程京蔚這話模棱兩可,更是早已習慣面不改色說任何情緒的話,江稚爾一時聽不出他意思,也不確定他到底發現了多少。
只是此時此刻,她
就這樣坐在他身邊等待審判,實在煎熬至極。
像被剝去衣服,不著寸縷。
程京蔚手覆在她后腦,拇指指腹輕輕摩挲幾下,安撫道:“先去吃飯。”
……
司機駕駛勞斯萊斯朝晚餐地點行駛。
江稚爾再沒說話,靜靜看著車窗外,天色漸漸暗了,路燈亮起。
進入餐廳,套餐制,程京蔚便點了兩份套餐,又給江稚爾點了杯果汁。
這家餐廳環境靜謐,兩人期間也沒怎么交流,只偶爾程京蔚問幾句生活上的事,或是將切好的肉遞給她。

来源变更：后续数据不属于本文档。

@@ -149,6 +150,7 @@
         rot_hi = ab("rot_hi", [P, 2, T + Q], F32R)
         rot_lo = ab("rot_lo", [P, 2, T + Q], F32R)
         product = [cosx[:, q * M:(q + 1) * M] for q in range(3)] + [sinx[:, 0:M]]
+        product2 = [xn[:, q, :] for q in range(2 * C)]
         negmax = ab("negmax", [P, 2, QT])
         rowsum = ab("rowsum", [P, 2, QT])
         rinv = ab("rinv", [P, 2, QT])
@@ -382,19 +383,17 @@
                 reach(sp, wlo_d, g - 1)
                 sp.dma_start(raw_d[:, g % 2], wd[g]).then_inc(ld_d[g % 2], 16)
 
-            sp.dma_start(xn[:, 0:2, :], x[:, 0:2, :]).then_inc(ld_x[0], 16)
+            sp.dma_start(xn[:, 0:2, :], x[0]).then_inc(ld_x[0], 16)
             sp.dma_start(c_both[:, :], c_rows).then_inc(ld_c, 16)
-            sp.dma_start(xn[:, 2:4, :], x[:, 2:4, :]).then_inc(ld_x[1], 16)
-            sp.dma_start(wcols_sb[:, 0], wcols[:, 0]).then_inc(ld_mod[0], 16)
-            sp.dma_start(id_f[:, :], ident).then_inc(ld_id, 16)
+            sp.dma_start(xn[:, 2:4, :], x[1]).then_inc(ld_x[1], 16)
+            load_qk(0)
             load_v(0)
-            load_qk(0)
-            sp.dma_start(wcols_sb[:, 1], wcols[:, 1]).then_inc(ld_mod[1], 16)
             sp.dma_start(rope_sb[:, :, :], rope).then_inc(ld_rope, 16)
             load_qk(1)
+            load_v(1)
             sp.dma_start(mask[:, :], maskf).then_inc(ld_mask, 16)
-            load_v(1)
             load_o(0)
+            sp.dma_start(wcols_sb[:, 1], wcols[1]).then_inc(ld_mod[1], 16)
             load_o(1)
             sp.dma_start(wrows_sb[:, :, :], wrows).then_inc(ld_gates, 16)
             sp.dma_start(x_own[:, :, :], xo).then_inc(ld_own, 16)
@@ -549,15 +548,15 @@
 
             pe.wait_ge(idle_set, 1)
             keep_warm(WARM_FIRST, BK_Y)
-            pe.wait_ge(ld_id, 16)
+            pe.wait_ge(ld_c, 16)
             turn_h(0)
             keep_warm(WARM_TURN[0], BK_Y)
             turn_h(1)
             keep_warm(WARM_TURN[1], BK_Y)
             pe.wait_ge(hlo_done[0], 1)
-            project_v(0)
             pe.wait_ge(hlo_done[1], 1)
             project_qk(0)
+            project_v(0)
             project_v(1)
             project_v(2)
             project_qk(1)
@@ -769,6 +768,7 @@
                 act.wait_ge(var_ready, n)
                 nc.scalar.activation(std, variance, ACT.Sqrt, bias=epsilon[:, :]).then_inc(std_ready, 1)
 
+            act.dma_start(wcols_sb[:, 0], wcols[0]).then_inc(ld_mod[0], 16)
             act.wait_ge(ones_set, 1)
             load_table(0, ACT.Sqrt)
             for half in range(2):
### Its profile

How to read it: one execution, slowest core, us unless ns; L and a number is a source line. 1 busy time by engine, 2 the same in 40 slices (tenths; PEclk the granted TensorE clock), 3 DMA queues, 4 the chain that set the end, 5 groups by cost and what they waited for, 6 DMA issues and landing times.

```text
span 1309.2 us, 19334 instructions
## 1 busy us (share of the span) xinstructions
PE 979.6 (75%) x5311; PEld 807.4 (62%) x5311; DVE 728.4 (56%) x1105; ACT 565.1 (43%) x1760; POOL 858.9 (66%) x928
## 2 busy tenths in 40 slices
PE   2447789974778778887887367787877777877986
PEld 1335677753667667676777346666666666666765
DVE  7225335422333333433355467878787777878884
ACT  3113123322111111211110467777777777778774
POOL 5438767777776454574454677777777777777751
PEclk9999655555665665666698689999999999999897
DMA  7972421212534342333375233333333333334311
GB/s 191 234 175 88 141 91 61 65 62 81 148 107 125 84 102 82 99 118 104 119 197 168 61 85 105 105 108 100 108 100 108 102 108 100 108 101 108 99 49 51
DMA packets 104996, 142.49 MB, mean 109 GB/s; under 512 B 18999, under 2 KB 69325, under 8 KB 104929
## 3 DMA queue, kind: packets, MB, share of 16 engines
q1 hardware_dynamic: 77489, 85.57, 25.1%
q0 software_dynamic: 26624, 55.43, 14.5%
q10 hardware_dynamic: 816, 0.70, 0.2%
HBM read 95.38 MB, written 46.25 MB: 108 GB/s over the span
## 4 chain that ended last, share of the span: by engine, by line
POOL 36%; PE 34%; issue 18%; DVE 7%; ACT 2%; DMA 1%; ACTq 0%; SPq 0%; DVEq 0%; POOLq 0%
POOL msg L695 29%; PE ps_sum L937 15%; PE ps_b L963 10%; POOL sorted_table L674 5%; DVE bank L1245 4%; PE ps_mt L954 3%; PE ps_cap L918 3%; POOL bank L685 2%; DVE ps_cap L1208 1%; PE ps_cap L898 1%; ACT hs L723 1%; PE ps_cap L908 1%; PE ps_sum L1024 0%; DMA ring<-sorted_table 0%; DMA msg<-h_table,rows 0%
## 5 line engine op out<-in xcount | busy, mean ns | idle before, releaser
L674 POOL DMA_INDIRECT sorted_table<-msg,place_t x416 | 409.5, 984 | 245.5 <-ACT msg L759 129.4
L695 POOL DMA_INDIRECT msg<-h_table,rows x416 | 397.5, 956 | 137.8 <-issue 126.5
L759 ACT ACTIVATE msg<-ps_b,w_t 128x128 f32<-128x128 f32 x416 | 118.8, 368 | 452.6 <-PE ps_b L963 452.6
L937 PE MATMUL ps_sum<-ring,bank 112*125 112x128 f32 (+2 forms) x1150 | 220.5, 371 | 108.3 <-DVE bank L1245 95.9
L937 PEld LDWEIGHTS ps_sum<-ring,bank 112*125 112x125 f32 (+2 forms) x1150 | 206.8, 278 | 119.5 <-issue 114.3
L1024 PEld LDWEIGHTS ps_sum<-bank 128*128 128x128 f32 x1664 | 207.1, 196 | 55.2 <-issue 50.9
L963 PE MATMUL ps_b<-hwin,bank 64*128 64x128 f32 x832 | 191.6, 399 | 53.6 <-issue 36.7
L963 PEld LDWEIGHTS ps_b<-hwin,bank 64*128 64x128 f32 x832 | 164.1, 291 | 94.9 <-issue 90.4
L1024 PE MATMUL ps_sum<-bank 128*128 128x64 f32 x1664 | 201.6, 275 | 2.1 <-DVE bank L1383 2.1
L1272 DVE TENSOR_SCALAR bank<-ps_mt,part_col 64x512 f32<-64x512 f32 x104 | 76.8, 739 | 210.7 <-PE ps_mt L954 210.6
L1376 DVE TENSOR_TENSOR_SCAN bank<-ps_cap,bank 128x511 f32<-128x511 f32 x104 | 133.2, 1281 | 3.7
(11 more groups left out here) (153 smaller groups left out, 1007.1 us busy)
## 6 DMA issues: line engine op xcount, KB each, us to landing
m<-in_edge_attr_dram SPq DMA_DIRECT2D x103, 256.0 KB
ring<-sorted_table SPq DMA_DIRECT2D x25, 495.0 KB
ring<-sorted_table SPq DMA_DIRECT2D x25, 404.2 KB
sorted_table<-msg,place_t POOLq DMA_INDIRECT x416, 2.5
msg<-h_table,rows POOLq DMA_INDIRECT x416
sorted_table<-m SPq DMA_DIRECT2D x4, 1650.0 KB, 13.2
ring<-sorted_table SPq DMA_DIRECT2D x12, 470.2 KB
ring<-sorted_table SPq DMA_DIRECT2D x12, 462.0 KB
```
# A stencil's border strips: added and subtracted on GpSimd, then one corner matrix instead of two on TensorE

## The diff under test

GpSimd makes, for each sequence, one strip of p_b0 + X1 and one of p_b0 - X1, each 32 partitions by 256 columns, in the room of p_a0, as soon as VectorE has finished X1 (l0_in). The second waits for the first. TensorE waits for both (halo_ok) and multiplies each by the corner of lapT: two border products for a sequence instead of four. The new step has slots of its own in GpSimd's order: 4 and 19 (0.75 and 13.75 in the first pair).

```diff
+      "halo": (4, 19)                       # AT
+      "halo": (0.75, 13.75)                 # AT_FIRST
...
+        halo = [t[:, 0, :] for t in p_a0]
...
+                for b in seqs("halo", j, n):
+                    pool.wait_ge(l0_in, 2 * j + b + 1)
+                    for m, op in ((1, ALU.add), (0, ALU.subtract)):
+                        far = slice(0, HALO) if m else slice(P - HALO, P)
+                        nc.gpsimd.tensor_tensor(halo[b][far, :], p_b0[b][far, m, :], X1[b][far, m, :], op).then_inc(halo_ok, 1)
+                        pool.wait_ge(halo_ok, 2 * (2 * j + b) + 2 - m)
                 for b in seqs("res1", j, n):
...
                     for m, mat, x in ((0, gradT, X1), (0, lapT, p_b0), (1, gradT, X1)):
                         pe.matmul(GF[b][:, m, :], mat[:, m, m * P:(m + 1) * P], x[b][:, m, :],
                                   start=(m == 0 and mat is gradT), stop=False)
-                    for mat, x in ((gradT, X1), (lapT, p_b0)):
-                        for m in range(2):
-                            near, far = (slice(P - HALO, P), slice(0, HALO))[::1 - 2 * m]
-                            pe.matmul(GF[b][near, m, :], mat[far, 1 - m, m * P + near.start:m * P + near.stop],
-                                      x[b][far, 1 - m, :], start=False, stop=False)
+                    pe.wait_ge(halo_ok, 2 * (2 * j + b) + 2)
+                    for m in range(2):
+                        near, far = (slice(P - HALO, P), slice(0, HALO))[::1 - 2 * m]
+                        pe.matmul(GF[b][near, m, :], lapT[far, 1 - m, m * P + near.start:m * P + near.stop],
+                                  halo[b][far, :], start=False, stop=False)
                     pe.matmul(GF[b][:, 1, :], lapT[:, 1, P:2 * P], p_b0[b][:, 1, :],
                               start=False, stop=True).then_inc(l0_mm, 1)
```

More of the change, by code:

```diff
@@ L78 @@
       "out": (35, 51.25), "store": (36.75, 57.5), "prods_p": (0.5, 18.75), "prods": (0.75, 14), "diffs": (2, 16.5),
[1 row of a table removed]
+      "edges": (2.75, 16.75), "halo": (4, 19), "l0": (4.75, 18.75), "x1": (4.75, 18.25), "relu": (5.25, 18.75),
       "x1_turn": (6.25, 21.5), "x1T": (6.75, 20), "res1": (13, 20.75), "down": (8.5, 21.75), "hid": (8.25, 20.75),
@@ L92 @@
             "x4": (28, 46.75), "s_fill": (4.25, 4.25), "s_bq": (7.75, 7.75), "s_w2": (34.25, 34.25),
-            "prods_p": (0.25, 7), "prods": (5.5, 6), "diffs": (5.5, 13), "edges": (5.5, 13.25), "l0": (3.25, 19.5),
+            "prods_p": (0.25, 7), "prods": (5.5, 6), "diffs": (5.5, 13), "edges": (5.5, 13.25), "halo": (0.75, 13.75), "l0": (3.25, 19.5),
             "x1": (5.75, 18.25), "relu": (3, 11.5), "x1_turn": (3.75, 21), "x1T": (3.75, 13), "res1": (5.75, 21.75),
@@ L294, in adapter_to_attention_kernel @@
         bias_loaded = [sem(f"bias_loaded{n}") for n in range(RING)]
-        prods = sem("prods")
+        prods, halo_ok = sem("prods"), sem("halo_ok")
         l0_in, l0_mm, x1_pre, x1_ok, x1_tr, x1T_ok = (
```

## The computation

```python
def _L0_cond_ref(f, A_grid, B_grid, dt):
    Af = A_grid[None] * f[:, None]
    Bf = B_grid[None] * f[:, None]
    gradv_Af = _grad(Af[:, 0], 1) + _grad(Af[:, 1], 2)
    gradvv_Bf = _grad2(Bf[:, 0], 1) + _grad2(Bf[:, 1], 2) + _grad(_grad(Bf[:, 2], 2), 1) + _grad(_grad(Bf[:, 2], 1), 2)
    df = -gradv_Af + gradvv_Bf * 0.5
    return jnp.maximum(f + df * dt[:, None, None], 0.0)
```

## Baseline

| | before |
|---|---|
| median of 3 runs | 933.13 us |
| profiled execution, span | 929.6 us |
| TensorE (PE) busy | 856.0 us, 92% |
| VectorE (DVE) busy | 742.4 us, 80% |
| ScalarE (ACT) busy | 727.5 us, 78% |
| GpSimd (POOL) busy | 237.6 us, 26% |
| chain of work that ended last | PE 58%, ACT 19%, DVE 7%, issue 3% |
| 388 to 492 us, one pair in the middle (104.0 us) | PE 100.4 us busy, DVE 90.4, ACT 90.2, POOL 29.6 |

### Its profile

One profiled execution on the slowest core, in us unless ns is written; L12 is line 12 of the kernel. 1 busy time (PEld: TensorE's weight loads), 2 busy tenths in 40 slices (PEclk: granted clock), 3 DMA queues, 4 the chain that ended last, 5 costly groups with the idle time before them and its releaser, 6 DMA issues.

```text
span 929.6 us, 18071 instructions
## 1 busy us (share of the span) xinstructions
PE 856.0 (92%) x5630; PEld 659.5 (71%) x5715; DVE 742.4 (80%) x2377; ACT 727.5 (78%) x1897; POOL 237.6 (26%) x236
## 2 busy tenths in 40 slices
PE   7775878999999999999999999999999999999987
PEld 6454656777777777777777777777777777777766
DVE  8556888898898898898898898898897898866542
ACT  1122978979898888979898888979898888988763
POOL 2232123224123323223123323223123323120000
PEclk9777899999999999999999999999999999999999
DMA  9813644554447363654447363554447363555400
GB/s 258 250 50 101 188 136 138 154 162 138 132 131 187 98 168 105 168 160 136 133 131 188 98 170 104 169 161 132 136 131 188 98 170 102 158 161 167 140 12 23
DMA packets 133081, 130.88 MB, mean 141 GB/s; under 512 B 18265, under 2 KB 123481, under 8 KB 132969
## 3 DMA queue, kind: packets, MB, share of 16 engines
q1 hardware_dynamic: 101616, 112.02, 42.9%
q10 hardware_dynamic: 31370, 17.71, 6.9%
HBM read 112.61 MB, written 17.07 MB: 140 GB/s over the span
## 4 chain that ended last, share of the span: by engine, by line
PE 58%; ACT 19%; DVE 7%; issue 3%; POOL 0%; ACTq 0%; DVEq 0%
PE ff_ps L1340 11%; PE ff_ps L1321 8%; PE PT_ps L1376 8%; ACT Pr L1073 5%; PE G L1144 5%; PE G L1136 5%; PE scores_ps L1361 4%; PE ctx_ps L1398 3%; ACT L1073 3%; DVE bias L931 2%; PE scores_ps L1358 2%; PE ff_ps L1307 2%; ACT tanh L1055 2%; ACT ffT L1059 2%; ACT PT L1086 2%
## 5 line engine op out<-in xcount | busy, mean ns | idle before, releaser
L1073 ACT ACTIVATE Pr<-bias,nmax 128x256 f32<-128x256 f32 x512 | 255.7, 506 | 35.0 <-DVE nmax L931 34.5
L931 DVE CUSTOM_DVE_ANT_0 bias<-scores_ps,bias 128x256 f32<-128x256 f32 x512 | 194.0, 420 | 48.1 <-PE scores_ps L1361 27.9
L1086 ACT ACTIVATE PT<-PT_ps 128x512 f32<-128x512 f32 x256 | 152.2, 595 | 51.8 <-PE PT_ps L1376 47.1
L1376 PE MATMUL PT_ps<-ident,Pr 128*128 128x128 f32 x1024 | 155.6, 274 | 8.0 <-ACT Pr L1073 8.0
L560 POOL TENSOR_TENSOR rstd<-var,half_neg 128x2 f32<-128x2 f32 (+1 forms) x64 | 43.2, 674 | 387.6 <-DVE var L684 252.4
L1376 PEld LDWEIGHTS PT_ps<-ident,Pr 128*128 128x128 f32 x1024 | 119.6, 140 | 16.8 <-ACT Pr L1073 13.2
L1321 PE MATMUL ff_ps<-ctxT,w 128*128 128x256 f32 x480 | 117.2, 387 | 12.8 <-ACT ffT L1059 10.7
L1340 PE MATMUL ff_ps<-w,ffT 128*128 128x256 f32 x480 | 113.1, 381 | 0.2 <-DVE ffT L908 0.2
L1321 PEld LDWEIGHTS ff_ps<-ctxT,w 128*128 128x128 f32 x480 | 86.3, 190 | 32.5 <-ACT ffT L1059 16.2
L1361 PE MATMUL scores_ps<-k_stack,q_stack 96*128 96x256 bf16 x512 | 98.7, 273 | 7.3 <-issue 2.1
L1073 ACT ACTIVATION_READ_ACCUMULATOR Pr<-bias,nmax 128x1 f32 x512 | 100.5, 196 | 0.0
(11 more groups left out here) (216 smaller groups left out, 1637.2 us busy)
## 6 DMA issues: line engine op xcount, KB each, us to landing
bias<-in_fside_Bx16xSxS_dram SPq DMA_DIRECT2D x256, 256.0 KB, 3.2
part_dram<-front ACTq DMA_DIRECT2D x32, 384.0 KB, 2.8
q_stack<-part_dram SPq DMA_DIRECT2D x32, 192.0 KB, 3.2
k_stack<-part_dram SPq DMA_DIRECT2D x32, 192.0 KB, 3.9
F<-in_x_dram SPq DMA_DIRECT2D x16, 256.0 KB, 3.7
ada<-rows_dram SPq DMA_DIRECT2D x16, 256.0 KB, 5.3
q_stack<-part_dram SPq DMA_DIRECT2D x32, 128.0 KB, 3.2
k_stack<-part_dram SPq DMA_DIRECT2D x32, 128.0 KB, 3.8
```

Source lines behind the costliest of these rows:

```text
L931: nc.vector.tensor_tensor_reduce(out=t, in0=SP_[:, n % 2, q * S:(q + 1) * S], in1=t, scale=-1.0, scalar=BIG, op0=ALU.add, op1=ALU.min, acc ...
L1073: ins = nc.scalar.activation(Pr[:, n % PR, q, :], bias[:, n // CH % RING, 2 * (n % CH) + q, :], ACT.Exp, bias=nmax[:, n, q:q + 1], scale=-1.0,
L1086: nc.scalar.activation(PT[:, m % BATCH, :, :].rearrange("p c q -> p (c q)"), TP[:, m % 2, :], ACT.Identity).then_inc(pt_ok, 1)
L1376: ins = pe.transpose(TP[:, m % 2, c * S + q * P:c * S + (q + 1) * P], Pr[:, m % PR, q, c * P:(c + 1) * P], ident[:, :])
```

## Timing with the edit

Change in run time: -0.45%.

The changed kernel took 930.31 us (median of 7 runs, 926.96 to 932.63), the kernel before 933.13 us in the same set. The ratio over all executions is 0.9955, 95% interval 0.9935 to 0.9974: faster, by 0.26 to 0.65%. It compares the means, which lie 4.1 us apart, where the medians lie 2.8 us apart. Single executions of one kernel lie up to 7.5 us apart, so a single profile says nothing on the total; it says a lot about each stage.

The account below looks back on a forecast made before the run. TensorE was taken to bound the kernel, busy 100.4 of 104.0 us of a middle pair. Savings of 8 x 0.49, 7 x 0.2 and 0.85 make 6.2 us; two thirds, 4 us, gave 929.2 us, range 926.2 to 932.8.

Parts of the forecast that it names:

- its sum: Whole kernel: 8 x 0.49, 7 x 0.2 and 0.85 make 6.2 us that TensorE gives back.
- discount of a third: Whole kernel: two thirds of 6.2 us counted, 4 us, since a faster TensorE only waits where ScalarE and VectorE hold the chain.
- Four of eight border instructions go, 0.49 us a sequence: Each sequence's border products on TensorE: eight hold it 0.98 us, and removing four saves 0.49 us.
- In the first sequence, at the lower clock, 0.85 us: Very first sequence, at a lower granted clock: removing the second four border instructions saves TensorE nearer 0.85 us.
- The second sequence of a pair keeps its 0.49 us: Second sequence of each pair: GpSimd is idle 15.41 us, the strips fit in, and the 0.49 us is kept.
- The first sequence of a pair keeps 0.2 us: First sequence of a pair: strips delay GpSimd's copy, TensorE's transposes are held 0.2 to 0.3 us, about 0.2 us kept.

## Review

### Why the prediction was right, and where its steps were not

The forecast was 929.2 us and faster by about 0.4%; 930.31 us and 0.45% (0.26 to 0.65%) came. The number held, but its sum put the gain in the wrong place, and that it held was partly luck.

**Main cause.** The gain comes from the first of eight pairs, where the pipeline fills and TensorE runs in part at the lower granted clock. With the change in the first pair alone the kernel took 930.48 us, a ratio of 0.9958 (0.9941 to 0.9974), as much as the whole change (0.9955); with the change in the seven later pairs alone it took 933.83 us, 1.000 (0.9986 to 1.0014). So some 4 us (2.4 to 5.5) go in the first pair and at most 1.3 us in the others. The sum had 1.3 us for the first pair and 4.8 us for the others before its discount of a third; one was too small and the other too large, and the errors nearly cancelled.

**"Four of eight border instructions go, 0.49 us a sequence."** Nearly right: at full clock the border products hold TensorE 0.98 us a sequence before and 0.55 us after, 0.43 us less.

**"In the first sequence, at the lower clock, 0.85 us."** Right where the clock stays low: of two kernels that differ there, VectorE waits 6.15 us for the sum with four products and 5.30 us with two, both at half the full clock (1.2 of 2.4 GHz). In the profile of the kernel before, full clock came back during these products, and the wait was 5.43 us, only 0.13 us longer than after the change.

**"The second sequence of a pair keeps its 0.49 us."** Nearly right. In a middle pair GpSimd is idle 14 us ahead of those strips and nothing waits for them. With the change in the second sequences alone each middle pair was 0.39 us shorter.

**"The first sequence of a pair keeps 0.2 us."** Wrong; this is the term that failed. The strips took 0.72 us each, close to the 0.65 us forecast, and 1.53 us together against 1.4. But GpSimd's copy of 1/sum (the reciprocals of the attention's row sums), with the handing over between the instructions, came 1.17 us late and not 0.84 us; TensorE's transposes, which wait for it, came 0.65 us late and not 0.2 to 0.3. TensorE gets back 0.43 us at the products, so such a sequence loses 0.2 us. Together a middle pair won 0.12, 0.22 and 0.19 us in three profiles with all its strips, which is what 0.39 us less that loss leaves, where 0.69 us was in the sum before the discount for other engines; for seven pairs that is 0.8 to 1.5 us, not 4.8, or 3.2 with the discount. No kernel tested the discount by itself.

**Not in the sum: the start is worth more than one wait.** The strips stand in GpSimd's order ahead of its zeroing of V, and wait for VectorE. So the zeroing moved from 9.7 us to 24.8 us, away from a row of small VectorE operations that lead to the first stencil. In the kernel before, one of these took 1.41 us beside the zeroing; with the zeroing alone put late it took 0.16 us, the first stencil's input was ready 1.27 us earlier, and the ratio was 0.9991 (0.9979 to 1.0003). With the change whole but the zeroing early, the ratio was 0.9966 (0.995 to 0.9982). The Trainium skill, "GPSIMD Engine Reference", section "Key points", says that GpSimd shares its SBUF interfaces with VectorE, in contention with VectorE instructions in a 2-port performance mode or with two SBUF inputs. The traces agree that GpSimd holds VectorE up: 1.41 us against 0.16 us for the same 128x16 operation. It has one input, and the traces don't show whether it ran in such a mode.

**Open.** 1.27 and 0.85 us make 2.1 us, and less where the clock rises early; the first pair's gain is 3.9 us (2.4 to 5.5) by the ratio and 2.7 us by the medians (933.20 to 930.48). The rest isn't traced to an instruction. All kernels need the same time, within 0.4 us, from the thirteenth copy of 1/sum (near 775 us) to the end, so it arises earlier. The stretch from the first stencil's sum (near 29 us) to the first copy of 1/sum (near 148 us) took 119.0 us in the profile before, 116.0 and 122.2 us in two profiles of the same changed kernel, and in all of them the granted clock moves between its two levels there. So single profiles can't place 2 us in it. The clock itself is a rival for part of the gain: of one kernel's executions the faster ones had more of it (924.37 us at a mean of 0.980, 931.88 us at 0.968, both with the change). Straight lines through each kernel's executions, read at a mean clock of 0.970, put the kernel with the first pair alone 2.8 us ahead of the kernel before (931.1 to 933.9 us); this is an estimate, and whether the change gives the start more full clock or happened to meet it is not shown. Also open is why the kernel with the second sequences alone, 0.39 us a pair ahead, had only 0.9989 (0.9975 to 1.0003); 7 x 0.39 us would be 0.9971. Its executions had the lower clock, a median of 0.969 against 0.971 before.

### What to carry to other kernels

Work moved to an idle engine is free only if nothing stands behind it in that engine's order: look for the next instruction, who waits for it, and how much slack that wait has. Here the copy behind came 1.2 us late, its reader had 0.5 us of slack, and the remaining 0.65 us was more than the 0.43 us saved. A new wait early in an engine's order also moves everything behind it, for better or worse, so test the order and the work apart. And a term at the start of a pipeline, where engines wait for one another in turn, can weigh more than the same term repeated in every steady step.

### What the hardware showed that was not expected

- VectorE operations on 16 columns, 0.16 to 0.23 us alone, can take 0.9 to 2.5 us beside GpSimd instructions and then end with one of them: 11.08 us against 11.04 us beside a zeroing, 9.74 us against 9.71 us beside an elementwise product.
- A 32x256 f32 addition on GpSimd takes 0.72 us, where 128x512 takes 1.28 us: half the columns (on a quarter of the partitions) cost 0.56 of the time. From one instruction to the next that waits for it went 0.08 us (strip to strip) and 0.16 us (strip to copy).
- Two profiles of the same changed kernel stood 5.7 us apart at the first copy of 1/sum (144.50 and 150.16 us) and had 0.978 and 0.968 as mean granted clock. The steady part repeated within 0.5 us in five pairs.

就當江稚爾以后他不打算再提日記本的事,他忽然放下刀叉:“吃飽了嗎?”
小姑娘點頭。
“爾爾。”程京蔚嗓音磁沉,“這事兒我本不覺得怎么,之前你不愿說我便也不強迫,可你不該因為一個男人這樣影響情緒。”
江稚爾抿了抿唇。
忍不住腹誹——那你就別做讓我影響情緒的事呀。
她張了張嘴,想說什么,卻被手機鈴聲打斷。
許致言給程京蔚打來電話,說和louis約了打德州,邀他一起。
程京蔚淡聲拒絕了,說:“我這還有些事要處理。”
江稚爾握著叉子的手緊了緊。
“有什么事比louis還重要?”許致言問,“怎么,你們公司又出叛徒了,louis這趟來中國可不會太久。”
程京蔚掃了江稚爾一眼,笑著說:“家里小朋友開竅了,正想著一會兒得怎么勸人迷途知返呢。”
許致言停頓了下:“……爾爾啊?”
“嗯。”
“咱妹妹有喜歡的人了?誰啊?”
程京蔚指尖描摹桌沿,漫不經心地意有所指:“這不是還在考慮怎么開口么。”
江稚爾:“……”
程京蔚沒再跟許致言多聊,很快掛斷,而后重新抬眼看向江稚爾。
盡管程京蔚并不認可老師看小姑娘日記本的行為,可他還在無意掃見日記本中記錄下的一些片段內容。
也是他此刻決定問清楚的原因。
他看到了江稚爾的痛苦,也看到了江稚爾寫下的關于那個“他”的身邊似乎還有一個女生。
甚至于,“他”還送過江稚爾花。
所以,這從來不是江稚爾無聲的暗戀。
那個混蛋也給過江稚爾信號。
若是單方面就罷了,愛恨由人,旁人都無法干涉,可如今這架勢顯然就是毫無底線下限的誘騙他家小孩。
這是程京蔚不能任由發展的。
“說說吧。”
“……啊?”
程京蔚靠在椅背上,輕輕轉動腕骨上那條素銀表帶,淡聲:“日記里那畜生是誰?”
第24章
江稚爾從來沒從程京蔚的口中聽到過這樣的字眼。
即便集團內斗,他也始終都維持著表面和氣。
時刻保持體面得體是他們這樣的階層自幼就接收的教育,喜怒不形于色更是長久的課題,可此刻,江稚爾卻仿佛從他臉上察覺到些許隱怒。